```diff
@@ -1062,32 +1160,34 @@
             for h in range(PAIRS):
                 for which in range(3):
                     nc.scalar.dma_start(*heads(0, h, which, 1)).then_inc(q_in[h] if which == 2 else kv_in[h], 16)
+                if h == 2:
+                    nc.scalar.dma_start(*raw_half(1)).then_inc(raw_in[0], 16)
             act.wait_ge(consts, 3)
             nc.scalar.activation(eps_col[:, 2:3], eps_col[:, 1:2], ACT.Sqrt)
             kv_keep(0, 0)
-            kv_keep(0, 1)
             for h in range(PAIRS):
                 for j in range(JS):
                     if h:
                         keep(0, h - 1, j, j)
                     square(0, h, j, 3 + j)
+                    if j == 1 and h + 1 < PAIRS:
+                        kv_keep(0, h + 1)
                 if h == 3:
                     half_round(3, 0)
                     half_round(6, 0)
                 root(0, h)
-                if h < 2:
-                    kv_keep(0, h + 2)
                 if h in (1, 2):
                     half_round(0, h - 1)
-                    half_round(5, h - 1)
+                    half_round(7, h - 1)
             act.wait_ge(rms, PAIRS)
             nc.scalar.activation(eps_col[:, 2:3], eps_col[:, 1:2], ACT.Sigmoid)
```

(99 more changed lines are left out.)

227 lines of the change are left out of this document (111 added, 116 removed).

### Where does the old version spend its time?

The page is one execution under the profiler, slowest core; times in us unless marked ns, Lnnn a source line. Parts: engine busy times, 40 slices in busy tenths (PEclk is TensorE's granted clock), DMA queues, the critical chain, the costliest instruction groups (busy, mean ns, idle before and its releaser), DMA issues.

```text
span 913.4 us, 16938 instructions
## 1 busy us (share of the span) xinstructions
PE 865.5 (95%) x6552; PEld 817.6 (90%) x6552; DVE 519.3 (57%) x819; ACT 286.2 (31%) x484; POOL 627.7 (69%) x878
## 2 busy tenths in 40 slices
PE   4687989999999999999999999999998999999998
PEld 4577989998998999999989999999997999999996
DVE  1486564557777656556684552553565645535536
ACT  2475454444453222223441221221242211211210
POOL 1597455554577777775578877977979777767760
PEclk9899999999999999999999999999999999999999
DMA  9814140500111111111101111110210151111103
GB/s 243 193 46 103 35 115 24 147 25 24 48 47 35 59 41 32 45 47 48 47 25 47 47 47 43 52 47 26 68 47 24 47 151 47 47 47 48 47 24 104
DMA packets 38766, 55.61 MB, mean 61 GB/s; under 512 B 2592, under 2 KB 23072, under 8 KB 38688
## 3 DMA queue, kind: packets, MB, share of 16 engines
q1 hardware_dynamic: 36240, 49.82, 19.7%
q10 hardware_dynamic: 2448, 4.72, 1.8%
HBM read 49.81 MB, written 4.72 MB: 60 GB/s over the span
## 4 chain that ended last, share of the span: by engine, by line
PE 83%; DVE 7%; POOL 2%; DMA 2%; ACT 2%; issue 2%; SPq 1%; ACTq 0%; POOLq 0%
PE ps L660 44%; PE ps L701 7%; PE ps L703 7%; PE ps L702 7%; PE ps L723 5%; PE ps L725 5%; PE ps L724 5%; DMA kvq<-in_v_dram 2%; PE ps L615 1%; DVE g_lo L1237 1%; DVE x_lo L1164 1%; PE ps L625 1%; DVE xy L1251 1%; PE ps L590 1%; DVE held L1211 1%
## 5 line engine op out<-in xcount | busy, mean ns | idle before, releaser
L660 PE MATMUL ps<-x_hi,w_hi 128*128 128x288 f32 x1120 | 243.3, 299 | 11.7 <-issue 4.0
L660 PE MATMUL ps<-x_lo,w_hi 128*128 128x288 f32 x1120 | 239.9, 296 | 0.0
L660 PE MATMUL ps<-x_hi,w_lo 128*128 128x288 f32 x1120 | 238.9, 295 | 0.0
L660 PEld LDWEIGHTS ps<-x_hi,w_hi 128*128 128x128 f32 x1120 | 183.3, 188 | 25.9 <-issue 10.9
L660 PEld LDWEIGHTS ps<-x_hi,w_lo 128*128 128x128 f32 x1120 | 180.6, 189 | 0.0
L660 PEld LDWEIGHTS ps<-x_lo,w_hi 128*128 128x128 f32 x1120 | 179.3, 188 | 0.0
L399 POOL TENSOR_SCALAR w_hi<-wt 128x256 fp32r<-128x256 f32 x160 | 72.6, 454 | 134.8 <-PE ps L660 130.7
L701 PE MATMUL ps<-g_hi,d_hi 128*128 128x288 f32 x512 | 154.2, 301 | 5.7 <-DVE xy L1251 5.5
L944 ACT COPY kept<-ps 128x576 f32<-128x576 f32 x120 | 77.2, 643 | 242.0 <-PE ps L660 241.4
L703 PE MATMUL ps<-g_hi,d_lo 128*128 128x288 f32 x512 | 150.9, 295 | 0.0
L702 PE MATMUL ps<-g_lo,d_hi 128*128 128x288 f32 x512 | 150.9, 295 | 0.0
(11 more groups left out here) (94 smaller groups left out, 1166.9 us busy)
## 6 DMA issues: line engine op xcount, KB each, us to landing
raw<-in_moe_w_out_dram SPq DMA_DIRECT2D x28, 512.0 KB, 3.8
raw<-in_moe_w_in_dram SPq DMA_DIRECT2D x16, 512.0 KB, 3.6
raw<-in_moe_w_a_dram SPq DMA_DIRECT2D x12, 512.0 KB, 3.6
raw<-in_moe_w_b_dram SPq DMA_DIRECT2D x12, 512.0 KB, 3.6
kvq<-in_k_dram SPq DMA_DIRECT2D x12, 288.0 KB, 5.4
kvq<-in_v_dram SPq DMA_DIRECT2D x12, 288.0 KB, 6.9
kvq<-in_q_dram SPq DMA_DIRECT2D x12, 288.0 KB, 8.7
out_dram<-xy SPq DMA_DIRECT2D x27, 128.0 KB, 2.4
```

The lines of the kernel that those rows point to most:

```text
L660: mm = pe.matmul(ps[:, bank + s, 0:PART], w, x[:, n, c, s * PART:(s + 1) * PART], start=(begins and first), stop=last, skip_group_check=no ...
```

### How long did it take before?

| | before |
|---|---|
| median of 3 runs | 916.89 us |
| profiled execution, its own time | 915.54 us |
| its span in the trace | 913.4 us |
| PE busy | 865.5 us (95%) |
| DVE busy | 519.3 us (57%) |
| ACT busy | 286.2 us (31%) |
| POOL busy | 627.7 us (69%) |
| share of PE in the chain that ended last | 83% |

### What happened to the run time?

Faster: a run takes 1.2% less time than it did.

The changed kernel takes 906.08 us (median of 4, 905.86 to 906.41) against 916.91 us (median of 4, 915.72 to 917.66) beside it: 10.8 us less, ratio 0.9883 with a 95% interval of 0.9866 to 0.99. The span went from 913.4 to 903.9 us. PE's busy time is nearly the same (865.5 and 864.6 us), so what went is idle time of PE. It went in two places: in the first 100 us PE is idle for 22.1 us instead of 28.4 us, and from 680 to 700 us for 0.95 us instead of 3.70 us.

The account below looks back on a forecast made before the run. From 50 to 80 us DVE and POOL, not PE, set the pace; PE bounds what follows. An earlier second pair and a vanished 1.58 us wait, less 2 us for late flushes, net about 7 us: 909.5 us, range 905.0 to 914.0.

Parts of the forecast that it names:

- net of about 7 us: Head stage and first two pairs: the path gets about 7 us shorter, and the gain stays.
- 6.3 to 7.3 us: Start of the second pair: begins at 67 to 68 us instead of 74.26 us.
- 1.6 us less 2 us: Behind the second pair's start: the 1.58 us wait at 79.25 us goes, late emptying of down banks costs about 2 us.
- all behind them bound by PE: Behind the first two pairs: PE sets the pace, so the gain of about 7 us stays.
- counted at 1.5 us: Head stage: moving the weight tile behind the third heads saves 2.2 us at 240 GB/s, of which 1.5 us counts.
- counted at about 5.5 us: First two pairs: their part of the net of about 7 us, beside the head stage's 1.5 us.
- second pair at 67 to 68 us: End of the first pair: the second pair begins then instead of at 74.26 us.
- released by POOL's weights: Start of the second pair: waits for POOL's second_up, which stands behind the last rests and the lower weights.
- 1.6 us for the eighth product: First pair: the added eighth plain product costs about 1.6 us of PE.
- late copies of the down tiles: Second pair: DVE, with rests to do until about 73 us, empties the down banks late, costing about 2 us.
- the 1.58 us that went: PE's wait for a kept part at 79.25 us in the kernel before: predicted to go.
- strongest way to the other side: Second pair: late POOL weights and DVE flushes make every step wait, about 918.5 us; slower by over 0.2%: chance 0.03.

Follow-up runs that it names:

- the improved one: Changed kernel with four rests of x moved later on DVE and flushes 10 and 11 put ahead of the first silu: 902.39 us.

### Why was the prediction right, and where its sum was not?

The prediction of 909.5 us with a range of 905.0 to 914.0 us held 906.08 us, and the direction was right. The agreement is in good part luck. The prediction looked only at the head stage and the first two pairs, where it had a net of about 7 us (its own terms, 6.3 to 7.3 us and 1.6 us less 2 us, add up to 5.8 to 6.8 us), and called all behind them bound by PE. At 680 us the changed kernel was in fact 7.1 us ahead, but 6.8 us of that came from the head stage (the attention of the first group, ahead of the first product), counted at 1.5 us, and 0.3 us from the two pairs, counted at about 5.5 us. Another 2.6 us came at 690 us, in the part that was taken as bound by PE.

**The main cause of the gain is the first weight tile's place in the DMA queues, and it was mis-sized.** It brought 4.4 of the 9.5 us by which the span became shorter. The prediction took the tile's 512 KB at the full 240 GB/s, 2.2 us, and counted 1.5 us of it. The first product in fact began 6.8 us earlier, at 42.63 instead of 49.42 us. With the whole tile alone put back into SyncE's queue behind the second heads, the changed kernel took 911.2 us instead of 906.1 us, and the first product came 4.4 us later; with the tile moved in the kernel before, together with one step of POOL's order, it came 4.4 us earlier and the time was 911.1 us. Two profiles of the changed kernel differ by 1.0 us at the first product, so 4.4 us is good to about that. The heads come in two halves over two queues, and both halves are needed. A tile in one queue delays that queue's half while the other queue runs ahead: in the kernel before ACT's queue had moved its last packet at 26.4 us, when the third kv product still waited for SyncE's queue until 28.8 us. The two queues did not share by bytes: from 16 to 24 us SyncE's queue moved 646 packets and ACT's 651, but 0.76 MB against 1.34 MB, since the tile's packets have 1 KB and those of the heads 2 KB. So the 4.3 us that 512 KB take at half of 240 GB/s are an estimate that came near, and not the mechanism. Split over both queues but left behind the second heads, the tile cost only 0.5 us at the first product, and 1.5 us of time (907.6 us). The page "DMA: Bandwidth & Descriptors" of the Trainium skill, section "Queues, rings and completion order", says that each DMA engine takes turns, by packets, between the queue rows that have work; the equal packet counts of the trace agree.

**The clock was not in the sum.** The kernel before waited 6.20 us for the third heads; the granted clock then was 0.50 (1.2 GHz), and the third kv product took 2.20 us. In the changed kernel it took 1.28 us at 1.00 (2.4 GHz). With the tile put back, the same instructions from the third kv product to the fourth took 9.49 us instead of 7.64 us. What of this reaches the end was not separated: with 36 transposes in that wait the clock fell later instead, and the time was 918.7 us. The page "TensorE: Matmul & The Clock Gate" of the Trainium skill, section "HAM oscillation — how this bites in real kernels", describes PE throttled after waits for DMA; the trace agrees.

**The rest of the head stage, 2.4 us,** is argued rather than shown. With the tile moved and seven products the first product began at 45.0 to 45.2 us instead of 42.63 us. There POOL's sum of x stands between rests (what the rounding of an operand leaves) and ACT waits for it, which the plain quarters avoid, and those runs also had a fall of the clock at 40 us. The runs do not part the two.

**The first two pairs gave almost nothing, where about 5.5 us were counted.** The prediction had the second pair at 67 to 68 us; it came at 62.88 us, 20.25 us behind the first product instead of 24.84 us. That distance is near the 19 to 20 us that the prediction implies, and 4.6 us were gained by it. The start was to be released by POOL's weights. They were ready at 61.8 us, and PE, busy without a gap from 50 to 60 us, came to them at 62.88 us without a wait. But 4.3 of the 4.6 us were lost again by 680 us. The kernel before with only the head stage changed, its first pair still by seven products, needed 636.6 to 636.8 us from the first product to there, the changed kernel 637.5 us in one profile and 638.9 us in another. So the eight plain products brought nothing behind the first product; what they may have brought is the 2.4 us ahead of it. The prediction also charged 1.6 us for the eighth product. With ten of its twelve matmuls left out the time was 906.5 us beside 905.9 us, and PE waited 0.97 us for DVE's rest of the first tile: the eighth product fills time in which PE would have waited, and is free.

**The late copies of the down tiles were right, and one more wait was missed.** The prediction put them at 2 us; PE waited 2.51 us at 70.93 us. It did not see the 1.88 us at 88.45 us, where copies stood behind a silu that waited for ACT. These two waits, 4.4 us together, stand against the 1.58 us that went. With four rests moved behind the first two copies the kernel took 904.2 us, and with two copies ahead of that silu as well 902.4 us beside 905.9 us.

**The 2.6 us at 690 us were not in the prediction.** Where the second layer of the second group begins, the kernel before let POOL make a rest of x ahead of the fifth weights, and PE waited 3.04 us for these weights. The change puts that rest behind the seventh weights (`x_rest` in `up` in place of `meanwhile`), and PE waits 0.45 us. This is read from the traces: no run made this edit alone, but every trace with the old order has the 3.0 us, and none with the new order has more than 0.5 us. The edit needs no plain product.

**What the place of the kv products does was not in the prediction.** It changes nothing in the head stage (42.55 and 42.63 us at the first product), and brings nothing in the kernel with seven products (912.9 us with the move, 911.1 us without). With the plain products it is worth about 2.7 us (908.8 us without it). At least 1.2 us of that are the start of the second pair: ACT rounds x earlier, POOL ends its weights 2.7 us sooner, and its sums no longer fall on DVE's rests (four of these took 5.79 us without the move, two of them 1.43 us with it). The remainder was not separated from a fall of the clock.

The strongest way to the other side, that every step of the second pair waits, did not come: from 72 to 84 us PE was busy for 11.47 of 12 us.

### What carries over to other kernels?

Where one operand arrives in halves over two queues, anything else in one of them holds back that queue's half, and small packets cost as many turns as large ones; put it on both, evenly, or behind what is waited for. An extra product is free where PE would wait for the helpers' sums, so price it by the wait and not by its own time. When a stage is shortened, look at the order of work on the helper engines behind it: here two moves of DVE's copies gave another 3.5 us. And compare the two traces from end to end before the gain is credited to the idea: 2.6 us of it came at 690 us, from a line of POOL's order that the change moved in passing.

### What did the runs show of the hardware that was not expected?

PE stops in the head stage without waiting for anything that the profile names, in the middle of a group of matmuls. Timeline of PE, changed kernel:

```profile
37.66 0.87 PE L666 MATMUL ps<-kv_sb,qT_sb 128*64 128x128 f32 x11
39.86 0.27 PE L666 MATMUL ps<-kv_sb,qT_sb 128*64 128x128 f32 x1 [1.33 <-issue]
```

#### Your objective:
Reproduce each line from the data that has "same" in it.

#### Task solution:
The changed kernel takes 906.08 us (median of 4, 905.86 to 906.41) against 916.91 us (median of 4, 915.72 to 917.66) beside it: 10.8 us less, ratio 0.9883 with a 95% interval of 0.9866 to 0.99. The span went from 913.4 to 903.9 us. PE's busy time is nearly the same (865.5 and 864.6 us), so what went is idle time of PE. It went in two places: in the first 100 us PE is idle for 22.1 us instead of 28.4 us, and from 680 to 700 us for 0.95 us instead of 3.70 us.
**The clock was not in the sum.** The kernel before waited 6.20 us for the third heads; the granted clock then was 0.50 (1.2 GHz), and the third kv product took 2.20 us. In the changed kernel it took 1.28 us at 1.00 (2.4 GHz). With the tile put back, the same instructions from the third kv product to the fourth took 9.49 us instead of 7.64 us. What of this reaches the end was not separated: with 36 transposes in that wait the clock fell later instead, and the time was 918.7 us. The page "TensorE: Matmul & The Clock Gate" of the Trainium skill, section "HAM oscillation — how this bites in real kernels", describes PE throttled after waits for DMA; the trace agrees.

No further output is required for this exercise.